Prime Minister Theresa May’s official spokesman said the declaration was based on a vote which had been declared illegal and that the UK wanted to see the unity of Spain preserved.

 

“The UK does not and will not recognise the unilateral declaration of independence made by the Catalan regional parliament,” the spokesman said in a statement.

 

“It is based on a vote that was declared illegal by the Spanish courts. We continue to want to see the rule of law upheld, the Spanish constitution respected, and Spanish unity preserved.”

Spain’s constitutional court has started a review of the vote held in Catalonia’s parliament to declare independence from Spain.

The state prosecutor and other parties have three days to make allegations about the vote and declaration, the court said.

Germany has said it supports the Spanish government in its dispute with separatists in Catalonia and does not recognise an independence vote by the Catalan parliament.

 

Government spokesman Steffen Seibert said Berlin viewed the escalation of the situation with concern, noting that the unilateral declaration of independence violated the principles of sovereignty and territorial integrity of Spain.

 

“The German government does not recognise such a declaration of independence,” he said, adding that Berlin supported the “clear position” of Spanish Prime Minister Mariano Rajoy in his bid to restore calm and order.

 

“We hope that all involved will use the remaining possibilities for dialogue and de-escalation,” he added.

The Spanish Ministry and Foreign Affairs has put out a new video – in English – putting across the Madrid view of the crisis. Clearly both sides are looking to create international support for the outcome they want.
4 hours ago:
Analysts expect tensions to rise in recent days – with the first move from Madrid over direct rule and the response to that providing an indicator of where things stand.
“Tensions are likely to rise significantly over the coming days,” Antonio Barroso of Teneo Intelligence political analysts.
“Demonstrators might try to prevent the police from removing Catalan ministers from their offices if the central government decides to do so. This increases the risk of violent clashes with the police”.
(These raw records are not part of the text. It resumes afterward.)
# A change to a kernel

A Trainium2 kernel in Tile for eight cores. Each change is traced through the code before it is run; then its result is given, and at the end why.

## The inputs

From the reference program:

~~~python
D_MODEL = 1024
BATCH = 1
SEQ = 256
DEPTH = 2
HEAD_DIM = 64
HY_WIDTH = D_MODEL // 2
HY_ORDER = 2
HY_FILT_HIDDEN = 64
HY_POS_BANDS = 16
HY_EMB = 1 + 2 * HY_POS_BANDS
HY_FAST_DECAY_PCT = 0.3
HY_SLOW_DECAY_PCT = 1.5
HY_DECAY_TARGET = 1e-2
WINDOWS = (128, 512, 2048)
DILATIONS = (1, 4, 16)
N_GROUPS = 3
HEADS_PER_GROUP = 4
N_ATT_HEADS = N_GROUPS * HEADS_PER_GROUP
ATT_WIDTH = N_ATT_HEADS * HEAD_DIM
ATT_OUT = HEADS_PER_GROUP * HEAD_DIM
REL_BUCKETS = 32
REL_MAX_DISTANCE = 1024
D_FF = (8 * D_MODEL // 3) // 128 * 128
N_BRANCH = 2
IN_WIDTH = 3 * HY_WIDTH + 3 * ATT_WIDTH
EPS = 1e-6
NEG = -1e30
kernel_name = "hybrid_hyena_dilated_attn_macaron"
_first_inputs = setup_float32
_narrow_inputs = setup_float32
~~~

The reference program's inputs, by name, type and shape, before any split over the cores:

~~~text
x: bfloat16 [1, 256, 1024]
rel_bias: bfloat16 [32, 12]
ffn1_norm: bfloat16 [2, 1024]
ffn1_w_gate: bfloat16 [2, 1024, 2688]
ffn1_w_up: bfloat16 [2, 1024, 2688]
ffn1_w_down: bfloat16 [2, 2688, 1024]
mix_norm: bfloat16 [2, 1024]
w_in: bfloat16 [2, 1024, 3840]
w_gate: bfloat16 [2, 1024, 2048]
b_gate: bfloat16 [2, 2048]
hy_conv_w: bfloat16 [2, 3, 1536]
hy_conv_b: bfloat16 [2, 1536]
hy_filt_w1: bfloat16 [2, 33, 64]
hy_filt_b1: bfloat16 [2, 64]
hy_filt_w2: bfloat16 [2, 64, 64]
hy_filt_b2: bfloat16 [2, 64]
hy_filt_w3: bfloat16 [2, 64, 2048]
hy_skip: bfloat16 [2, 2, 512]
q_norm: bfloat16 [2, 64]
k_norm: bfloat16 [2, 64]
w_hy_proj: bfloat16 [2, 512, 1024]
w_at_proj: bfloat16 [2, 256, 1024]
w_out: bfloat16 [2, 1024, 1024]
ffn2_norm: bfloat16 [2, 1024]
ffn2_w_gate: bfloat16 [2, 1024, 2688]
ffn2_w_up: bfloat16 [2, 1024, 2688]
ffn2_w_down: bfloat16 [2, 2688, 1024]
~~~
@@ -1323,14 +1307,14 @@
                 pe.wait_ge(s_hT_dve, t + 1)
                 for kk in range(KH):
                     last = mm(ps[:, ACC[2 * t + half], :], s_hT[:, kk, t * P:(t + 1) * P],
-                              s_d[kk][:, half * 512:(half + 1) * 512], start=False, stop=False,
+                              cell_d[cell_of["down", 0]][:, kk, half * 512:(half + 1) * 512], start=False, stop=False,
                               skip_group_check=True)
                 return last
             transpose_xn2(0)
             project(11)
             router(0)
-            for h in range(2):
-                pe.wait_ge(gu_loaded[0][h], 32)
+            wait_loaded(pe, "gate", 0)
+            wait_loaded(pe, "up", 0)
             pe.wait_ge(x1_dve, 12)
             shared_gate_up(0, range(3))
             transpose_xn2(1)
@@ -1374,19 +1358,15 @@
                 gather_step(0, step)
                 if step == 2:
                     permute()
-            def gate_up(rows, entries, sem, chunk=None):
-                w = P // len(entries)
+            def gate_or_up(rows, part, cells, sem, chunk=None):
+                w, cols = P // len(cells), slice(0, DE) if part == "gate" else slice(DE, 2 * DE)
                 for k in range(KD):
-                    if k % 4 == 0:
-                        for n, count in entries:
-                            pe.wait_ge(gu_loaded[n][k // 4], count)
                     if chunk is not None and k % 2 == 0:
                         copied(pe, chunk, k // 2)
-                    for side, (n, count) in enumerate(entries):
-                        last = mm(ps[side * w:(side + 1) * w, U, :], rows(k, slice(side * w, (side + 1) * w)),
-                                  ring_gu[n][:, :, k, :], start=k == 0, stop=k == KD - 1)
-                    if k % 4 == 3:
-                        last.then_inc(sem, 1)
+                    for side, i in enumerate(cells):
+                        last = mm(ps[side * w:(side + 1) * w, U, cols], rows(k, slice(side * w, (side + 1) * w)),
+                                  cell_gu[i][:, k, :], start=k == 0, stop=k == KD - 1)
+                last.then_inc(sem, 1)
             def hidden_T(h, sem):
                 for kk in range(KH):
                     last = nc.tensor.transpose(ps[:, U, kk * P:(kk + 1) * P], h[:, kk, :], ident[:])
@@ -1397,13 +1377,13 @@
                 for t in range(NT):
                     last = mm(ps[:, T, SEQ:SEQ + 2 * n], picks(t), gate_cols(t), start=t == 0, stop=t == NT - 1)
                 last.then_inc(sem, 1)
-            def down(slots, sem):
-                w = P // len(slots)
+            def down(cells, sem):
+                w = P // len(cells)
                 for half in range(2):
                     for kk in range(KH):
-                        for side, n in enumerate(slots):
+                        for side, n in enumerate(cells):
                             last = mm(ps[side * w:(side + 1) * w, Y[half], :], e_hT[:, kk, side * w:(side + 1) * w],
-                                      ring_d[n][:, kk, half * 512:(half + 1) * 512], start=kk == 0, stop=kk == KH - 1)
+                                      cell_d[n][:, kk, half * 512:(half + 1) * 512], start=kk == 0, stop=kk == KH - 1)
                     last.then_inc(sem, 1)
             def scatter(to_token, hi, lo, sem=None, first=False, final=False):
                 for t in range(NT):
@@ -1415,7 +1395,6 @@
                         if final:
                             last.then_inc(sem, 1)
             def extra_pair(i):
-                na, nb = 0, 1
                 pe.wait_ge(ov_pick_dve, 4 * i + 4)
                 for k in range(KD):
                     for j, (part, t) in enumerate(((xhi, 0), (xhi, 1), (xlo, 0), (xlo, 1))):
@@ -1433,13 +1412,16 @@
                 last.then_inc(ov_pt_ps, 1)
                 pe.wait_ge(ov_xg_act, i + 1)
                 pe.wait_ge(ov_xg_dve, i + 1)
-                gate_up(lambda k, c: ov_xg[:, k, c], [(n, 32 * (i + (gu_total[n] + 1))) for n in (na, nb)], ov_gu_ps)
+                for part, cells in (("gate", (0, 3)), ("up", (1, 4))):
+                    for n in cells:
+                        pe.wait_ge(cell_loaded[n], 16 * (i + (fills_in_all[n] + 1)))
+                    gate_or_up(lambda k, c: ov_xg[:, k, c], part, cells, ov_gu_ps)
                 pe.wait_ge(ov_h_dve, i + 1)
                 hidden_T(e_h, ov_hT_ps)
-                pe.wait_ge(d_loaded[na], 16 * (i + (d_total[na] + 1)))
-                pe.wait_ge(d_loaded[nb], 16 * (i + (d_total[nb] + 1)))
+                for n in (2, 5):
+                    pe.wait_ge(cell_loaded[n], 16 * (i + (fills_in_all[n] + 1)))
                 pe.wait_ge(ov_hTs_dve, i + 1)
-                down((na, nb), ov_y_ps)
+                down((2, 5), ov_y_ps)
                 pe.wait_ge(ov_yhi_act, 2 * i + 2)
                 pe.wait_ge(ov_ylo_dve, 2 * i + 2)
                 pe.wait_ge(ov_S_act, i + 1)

After that US statement, Nato has now said that the Catalan declaration is a “domestic matter” and should be resolved by Madrid.

The United States has called on Spain to stay “strong and united” saying that Catalonia is an “integral part of Spain” and that it supports Spanish government efforts to end the crisis.
State Department spokeswoman Heather Nauert says the two Nato allies “cooperate closely to advance our shared security and economic priorities.”
It is likely that won’t be the last statement reflecting that feeling that is put out today.

The EU has called for calm after violence marred the day of the vote at the beginning of October. The Spanish government faced a barrage of criticism over the force it used.

Seventy Catalan deputies voted for independence, with 10 opposed and two blank ballot slips.

Rounds of applause broke out in the chamber as members of the parliament hugged and shook hands.

Opposition MPs had walked out of the chamber ahead of Friday’s vote in protest.

On Thursday Catalan president Carles Puigdemont had ruled out calling a snap election, thought to have been a potential way of defusing tension with the central government.

Mr Puigdemont said he had not received sufficient guarantees that Madrid would hold off on its attempts to take control of the region.